Ne plus soigner les grands adolescents en psychiatrie de l’adulte : un décret bien intentionné

Paris, le mercredi 5 octobre 2022 - En février 2009, déjà, le Défenseur des enfants d’alors, Dominique Versini dénonçait l’hospitalisation de plus en plus fréquente d’adolescents âgés de 15 à 18 ans en « psychiatrie générale ».

Un décret, publié au journal officiel le 29 septembre 2022 entend clarifier cette situation et indique clairement que jusqu’à 18 ans les enfants atteints de pathologie mentale doivent être hospitalisés en psychiatrie de l’enfant et de l’adolescent…Une belle intention qui risque de rester lettre morte.

Le décret opère ainsi une distinction claire entre la prise en charge des mineurs et des majeurs en venant modifier l’article. R. 6123-175 du code de la santé publique.

Il prévoit : « l’activité de psychiatrie est exercée suivant les mentions suivantes (…) psychiatrie de l’adulte assurant les prises en charge de l’adulte » et « psychiatrie de l’enfant et de l’adolescent assurant les prises en charge de l’enfant et de l’adolescent de la naissance à l’âge de dix-huit ans » et « psychiatrie périnatale organisant les soins conjoints parents-bébés, dès l’antéconceptionnel et le prénatal ».
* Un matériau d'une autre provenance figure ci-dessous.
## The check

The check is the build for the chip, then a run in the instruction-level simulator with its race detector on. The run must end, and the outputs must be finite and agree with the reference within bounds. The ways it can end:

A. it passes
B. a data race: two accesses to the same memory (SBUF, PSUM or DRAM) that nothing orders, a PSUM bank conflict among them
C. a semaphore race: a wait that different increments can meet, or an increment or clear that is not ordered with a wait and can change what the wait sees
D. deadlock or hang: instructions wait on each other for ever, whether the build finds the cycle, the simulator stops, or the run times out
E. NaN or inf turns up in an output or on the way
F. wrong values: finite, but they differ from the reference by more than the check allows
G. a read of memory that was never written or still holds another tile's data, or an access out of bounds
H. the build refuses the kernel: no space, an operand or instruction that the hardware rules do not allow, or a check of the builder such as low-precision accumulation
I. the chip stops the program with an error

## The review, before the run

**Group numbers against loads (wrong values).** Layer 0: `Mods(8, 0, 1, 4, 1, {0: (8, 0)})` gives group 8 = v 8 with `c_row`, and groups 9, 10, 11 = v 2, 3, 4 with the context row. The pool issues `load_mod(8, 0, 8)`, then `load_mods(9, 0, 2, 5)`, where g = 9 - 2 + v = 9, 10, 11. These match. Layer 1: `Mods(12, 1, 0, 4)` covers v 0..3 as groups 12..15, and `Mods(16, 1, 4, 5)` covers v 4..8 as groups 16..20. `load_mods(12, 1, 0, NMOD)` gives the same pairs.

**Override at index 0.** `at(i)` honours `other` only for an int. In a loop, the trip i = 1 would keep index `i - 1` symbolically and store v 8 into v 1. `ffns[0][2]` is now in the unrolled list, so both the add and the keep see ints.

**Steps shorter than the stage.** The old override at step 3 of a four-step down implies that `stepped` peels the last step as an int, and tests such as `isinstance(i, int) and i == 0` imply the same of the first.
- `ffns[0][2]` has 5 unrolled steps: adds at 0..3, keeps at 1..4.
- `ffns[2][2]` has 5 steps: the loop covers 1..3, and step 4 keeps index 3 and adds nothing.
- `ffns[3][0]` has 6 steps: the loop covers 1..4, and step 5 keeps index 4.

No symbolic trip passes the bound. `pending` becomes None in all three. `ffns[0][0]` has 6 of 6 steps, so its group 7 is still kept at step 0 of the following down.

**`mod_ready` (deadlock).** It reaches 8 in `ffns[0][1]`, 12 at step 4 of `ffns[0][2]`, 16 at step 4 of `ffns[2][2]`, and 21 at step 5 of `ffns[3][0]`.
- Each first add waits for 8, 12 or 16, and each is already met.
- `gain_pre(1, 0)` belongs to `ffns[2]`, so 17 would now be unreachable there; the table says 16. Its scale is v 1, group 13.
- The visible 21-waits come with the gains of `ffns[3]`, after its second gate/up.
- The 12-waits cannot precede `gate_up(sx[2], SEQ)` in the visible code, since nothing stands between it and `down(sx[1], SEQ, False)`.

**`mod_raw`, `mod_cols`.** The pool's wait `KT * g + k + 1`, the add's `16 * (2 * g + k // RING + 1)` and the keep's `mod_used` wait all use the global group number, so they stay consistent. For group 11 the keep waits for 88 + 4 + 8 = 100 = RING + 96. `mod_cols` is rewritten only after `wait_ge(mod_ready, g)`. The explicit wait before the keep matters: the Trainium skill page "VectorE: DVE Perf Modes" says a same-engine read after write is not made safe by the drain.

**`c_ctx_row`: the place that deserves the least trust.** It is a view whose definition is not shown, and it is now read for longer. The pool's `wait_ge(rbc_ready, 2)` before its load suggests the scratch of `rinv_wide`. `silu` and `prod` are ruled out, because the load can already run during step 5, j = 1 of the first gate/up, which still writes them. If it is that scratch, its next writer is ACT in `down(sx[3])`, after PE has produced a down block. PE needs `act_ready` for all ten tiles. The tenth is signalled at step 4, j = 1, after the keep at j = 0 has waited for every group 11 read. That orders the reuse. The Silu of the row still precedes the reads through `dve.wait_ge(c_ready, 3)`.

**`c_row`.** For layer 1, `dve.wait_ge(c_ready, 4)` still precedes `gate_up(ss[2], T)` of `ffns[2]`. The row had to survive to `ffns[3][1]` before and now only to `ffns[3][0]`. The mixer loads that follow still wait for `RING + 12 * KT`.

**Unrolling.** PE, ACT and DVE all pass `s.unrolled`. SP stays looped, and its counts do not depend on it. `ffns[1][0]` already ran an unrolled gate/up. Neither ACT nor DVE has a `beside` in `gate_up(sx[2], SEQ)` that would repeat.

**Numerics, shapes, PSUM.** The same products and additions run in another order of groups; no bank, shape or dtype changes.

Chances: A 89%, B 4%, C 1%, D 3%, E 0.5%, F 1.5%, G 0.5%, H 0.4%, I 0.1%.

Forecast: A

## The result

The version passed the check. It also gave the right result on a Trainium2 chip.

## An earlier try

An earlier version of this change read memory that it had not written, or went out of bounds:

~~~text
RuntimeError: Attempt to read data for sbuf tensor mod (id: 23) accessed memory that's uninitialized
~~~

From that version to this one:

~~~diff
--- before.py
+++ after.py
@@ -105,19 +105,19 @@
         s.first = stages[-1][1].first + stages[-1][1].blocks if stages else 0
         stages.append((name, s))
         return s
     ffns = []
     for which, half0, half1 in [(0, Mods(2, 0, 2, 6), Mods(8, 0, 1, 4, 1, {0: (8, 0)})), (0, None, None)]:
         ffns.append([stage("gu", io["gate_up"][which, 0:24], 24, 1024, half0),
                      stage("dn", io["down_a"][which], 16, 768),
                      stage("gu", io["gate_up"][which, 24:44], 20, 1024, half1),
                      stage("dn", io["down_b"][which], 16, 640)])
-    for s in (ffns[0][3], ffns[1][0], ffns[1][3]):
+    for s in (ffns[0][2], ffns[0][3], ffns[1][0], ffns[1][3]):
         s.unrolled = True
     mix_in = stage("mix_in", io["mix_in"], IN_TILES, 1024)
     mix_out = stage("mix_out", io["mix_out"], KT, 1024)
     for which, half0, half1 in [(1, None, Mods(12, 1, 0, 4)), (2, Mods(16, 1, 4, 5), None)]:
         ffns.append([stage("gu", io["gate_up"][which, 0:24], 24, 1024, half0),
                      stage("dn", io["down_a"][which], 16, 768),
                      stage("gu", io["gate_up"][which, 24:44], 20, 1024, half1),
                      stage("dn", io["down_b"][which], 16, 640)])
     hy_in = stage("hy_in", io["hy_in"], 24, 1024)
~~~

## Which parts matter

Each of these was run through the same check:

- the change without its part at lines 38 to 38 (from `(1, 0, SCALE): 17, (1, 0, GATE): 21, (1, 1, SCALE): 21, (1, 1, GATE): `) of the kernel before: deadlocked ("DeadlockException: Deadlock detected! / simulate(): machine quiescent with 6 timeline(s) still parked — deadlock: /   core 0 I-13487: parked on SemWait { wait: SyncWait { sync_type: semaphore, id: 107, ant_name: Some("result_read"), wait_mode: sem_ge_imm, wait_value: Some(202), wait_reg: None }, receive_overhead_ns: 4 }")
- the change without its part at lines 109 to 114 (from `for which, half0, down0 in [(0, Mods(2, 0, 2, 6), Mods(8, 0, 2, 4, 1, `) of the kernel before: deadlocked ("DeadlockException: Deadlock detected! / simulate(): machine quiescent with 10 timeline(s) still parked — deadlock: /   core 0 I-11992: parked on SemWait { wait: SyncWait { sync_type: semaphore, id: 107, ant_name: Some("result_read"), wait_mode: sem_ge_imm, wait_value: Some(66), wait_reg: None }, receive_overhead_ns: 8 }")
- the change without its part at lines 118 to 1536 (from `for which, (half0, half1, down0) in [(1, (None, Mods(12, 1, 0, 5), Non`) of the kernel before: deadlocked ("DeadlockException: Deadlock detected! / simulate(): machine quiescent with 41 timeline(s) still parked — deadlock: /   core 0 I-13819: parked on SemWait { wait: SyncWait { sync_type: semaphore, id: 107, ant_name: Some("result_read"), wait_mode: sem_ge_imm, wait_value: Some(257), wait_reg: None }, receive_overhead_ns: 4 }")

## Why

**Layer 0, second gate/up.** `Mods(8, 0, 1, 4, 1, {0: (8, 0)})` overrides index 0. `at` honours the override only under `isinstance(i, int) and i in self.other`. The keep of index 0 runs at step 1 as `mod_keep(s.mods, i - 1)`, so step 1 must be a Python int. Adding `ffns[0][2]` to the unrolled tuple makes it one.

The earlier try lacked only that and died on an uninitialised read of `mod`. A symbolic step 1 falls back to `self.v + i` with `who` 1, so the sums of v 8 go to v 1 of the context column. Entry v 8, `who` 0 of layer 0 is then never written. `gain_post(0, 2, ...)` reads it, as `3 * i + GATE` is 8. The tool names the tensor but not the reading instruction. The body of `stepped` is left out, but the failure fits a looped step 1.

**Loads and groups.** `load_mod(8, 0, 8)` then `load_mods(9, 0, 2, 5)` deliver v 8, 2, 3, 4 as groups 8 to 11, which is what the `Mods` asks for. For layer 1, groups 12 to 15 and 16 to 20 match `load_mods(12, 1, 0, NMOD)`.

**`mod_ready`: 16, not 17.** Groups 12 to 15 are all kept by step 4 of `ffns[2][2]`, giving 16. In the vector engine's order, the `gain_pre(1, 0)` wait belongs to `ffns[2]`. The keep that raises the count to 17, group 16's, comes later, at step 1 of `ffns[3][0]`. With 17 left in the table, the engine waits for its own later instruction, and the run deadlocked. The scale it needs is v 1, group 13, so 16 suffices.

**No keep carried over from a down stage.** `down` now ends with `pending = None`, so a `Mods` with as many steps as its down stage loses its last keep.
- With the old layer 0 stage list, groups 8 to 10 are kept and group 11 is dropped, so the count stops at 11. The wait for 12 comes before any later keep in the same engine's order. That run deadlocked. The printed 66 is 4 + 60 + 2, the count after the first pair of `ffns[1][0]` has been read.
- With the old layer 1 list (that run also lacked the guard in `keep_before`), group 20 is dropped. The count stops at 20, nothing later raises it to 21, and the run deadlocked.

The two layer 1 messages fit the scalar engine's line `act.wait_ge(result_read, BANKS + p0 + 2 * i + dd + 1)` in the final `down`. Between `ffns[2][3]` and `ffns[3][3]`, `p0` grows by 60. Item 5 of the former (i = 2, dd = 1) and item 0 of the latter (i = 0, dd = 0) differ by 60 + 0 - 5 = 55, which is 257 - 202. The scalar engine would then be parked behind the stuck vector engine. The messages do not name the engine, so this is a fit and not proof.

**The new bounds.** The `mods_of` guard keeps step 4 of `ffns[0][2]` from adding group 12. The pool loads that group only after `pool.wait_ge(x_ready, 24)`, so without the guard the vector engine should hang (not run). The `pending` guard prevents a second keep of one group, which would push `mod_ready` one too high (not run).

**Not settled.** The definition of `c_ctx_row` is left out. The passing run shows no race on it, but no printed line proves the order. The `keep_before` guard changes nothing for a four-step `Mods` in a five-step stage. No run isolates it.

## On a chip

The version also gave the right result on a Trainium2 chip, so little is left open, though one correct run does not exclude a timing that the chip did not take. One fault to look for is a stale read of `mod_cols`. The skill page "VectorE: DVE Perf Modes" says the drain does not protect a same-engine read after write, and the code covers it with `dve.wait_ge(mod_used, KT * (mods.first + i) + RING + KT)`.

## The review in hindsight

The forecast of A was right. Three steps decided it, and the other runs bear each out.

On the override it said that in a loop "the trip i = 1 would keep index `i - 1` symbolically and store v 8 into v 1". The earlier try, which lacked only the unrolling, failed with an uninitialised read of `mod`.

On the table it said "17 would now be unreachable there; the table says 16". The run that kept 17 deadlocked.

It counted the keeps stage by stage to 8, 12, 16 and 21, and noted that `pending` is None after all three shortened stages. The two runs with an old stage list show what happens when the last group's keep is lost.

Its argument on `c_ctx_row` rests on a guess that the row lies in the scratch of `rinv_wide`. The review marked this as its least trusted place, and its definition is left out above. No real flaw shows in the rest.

Le décret prévoit aussi que le passage d’une prise en charge en psychiatrie de l’enfant et de l’adolescent à une prise en charge en psychiatrie de l’adulte soit « organisé conjointement et de manière anticipée entre les deux services ou titulaires concernés. Un protocole général définissant des modalités d’organisation de cette transition entre les deux services ou titulaires concernés est élaboré. Dans ce cadre, le titulaire de l’autorisation peut assurer la prise en charge du patient mineur durant ce temps de transition ».

Un décret qui ne tient pas compte de la situation de la pédopsychiatrie


Mais ce texte bien intentionné ne fait que tracer les contours d’un monde idéal sans prise avec le réel.
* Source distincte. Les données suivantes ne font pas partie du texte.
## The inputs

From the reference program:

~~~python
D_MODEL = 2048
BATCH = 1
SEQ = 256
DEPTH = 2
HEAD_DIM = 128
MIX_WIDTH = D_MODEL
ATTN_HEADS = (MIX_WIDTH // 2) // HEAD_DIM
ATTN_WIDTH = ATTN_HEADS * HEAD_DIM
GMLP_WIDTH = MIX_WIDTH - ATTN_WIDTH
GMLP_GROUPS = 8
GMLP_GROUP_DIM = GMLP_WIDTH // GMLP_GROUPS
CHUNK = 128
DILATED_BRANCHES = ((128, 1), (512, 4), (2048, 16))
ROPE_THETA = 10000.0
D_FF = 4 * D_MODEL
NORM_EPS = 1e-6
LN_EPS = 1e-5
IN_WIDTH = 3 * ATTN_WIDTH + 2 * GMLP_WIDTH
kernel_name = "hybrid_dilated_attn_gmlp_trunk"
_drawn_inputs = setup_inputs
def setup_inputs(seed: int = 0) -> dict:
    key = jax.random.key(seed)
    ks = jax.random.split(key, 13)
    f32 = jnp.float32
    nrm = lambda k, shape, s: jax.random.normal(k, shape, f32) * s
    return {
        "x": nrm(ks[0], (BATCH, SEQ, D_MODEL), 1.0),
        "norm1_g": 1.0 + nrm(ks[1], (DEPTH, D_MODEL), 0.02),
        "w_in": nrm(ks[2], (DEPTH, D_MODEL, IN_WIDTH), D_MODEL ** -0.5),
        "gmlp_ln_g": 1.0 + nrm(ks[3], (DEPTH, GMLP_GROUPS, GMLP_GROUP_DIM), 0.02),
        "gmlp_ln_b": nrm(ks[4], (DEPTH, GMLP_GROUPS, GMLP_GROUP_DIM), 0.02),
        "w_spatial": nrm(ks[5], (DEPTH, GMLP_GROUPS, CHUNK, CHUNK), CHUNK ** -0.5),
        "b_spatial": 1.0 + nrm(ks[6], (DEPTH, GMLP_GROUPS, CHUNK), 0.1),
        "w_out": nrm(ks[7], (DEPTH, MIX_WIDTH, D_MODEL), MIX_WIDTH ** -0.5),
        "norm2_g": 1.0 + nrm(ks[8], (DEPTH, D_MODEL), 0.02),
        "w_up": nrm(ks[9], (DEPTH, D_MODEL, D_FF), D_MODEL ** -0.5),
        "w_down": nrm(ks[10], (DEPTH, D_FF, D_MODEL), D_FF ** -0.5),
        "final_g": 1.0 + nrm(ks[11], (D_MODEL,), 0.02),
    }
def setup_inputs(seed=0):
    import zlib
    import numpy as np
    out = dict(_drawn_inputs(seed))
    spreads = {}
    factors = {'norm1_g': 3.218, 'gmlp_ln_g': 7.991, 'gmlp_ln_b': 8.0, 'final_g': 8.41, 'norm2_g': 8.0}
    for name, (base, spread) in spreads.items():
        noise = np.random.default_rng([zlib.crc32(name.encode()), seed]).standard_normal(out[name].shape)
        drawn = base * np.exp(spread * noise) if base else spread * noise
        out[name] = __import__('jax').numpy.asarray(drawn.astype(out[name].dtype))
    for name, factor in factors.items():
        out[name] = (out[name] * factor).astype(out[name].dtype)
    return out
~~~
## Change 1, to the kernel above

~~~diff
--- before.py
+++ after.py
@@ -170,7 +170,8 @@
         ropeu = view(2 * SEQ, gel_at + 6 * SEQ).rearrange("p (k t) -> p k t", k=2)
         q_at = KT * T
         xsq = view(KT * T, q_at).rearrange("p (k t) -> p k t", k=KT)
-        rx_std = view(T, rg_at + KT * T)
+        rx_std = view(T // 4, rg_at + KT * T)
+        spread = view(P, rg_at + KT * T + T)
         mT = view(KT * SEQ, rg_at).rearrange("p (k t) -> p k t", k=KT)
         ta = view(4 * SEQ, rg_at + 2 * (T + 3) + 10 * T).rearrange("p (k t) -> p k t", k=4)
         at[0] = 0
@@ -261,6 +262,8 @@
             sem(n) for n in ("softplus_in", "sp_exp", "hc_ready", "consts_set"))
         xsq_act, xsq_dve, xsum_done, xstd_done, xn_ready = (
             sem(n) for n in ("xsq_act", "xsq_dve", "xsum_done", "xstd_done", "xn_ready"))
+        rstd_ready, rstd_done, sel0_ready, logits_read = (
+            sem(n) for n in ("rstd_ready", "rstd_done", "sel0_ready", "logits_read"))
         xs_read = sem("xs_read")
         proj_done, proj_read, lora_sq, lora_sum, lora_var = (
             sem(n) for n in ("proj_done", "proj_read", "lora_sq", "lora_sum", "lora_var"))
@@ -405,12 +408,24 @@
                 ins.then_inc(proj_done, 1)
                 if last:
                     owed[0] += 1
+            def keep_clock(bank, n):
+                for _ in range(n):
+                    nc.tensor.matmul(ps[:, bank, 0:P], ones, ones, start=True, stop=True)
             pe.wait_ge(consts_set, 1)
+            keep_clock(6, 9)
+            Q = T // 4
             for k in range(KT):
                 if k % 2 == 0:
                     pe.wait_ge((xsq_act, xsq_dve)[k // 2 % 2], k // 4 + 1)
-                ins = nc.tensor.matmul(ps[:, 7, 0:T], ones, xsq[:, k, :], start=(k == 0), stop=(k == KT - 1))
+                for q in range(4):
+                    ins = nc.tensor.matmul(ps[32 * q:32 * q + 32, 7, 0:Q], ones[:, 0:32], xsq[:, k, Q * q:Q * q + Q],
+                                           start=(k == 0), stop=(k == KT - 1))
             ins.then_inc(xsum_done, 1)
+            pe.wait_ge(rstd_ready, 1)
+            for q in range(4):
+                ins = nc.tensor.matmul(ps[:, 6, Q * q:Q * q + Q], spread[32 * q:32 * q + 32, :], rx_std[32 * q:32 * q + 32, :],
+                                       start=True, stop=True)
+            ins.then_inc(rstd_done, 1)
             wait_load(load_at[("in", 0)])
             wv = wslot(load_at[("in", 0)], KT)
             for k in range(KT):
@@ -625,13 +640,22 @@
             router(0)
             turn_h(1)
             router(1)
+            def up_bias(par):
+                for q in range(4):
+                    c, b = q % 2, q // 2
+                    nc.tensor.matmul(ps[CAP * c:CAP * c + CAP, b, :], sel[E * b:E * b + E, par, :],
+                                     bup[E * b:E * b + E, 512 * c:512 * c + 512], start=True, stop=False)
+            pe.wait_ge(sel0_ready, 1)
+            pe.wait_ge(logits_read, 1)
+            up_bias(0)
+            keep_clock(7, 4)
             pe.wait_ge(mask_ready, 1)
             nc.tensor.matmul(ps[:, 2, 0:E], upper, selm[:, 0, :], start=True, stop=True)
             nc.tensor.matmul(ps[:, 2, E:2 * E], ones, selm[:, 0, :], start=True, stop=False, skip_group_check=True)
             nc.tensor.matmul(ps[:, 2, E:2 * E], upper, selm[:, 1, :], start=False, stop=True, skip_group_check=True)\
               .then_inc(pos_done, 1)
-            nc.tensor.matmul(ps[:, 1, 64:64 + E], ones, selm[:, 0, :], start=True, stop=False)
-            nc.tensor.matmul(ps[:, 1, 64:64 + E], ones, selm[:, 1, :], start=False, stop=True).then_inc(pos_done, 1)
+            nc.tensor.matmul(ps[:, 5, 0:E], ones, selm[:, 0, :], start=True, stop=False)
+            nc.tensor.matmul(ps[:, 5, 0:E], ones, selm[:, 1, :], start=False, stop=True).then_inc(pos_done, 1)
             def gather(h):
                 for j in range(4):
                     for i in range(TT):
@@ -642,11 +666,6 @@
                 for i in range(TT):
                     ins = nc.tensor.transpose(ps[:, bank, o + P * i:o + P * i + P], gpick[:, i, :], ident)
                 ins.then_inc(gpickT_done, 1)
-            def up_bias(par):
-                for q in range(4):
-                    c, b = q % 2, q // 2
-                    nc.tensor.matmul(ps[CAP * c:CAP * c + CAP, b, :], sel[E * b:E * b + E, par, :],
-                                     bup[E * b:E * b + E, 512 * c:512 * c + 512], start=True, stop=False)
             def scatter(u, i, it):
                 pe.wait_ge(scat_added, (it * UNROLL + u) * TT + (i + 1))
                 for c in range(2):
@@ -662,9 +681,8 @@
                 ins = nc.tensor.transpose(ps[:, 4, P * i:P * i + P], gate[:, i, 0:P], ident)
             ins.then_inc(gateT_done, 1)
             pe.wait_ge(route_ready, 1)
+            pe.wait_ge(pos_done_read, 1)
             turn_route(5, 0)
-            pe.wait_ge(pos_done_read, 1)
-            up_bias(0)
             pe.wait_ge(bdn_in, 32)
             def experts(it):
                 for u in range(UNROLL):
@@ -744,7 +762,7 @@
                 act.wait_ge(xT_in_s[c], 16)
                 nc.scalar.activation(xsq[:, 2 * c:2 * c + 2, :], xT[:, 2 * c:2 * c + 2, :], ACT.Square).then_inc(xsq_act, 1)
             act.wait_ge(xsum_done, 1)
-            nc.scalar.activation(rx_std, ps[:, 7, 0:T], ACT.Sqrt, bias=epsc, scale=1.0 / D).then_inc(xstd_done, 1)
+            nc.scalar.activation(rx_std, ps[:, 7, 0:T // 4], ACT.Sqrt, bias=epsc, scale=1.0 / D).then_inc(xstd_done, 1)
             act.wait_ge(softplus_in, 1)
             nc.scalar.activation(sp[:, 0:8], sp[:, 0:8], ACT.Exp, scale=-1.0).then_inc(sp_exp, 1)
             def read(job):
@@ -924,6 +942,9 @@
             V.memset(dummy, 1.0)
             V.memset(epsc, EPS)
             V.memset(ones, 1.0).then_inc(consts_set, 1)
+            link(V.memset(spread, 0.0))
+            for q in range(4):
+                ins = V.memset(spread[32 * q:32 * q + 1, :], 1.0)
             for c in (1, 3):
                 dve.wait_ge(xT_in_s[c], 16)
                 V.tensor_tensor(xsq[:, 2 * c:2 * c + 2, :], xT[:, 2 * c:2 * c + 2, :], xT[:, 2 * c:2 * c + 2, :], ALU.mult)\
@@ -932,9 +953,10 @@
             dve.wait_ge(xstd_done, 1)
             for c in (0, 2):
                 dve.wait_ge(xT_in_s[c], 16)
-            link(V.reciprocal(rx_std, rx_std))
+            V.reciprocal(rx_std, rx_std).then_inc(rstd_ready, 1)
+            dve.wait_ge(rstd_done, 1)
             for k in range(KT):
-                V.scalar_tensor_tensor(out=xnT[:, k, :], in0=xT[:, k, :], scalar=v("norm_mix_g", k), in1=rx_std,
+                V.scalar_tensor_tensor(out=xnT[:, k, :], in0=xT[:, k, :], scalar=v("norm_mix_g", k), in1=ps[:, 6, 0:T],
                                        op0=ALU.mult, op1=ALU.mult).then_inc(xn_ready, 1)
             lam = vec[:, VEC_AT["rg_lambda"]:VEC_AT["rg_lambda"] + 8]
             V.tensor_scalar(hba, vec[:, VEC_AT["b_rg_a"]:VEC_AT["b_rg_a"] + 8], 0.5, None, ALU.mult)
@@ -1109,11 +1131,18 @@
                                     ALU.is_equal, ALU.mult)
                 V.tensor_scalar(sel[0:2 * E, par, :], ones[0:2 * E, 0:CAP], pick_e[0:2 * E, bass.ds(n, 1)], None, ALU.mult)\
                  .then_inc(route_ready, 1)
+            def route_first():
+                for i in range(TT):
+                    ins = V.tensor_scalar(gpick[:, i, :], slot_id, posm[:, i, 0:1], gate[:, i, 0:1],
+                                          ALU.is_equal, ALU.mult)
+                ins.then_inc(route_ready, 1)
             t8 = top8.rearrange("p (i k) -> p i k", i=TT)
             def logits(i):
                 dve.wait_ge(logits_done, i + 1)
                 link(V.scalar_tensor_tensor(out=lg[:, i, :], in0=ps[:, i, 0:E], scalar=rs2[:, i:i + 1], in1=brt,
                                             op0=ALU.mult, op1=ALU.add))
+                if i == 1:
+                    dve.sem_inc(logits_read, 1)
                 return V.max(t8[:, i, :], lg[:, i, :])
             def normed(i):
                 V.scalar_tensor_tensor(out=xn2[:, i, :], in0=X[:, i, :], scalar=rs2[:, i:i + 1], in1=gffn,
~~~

Le réel ? Les professionnels de la pédopsychiatrie le connaissent bien. Il prend la forme d’une pénurie chronique de lits, de structures et de professionnels.  Une situation qui s’est encore aggravée avec la crise sanitaire. Depuis 2020 et la Covid, les services de pédopsychiatrie, déjà débordés, sont submergés par un nombre toujours plus important d’adolescents en détresse psychologique.

Depuis le deuxième confinement fin 2020, les pédopsychiatres observent ainsi une très forte augmentation du nombre d’enfants et adolescents souffrant de troubles dépressifs ou qui commettent des tentatives de suicide. Et la fin des contraintes sanitaires ne semble pas avoir fait refluer la vague.
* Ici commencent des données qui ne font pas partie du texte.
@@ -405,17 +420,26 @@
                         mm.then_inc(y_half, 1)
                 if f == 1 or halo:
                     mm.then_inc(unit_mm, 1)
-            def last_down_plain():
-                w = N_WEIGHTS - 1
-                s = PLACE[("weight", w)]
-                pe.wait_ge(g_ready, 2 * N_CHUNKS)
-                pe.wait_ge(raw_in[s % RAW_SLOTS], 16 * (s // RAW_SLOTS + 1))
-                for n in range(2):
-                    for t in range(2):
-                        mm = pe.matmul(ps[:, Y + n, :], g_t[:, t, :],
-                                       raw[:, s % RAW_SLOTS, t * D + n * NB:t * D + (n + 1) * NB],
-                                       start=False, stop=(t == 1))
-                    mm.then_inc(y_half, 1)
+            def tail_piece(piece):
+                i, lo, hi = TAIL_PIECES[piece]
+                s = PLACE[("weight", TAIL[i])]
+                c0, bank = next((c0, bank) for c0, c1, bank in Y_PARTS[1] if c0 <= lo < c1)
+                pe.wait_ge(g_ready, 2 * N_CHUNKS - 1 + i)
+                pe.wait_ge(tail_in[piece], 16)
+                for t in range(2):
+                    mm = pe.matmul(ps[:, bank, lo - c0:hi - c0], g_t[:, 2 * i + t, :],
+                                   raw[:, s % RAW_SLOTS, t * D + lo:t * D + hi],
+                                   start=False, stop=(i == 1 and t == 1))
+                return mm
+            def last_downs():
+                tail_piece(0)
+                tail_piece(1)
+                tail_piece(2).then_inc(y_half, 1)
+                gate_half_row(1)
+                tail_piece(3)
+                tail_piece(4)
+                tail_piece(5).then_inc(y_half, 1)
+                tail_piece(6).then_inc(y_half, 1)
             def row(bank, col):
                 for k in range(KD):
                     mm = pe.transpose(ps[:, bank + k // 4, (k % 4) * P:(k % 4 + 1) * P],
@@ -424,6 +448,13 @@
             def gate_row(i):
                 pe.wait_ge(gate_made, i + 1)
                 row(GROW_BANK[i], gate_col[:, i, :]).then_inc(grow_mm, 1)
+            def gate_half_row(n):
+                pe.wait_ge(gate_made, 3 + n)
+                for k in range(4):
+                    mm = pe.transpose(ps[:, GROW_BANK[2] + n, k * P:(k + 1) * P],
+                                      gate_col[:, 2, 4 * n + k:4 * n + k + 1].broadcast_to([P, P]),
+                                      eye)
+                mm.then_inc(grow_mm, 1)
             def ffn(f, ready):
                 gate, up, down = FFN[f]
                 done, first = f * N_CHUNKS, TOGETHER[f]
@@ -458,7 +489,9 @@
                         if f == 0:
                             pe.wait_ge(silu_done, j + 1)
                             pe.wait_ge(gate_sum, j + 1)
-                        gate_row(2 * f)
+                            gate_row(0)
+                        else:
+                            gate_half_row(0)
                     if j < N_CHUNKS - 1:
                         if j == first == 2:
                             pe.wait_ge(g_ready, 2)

Selon un bilan établi par Santé Publique France en avril dernier, « les passages aux urgences pour geste suicidaire, idées suicidaires et troubles de l’humeur se maintiennent à des niveaux élevés » au premier trimestre 2022, « comparables voire supérieurs à ceux observés début 2021 ».

Plus de 250 mineurs de moins de 16 ans ont ainsi été admis dans un service de psychiatrie adulte rien que pour la ville de Nantes en 2021 ! Pour les observateurs, le pis-aller d’hospitaliser les adolescents avec les adultes ne pourra se résoudre sans un grand plan de long terme en faveur de la pédopsychiatrie, qui devrait commencer par s’atteler aux moyens dévolus à la formation des pédopsychiatres…

Le taux d'encadrement des futurs pédopsychiatres est en effet « le plus faible des spécialités médicales » dénonçait dès 2017 le CNUP (Collège National des Universitaires de Psychiatrie). Quant aux postes de clinicat, ils sont « dix fois moindres que dans certaines spécialités » !

D’ailleurs, dans le décret publié fin septembre, le gouvernement a bien prévu que les services de psychiatrie de l’adulte puissent continuer d’accueillir « à titre exceptionnel, en fonction des besoins de prise en charge », des patients mineurs âgés de 16 ans et plus…

Business as usual…

F.H.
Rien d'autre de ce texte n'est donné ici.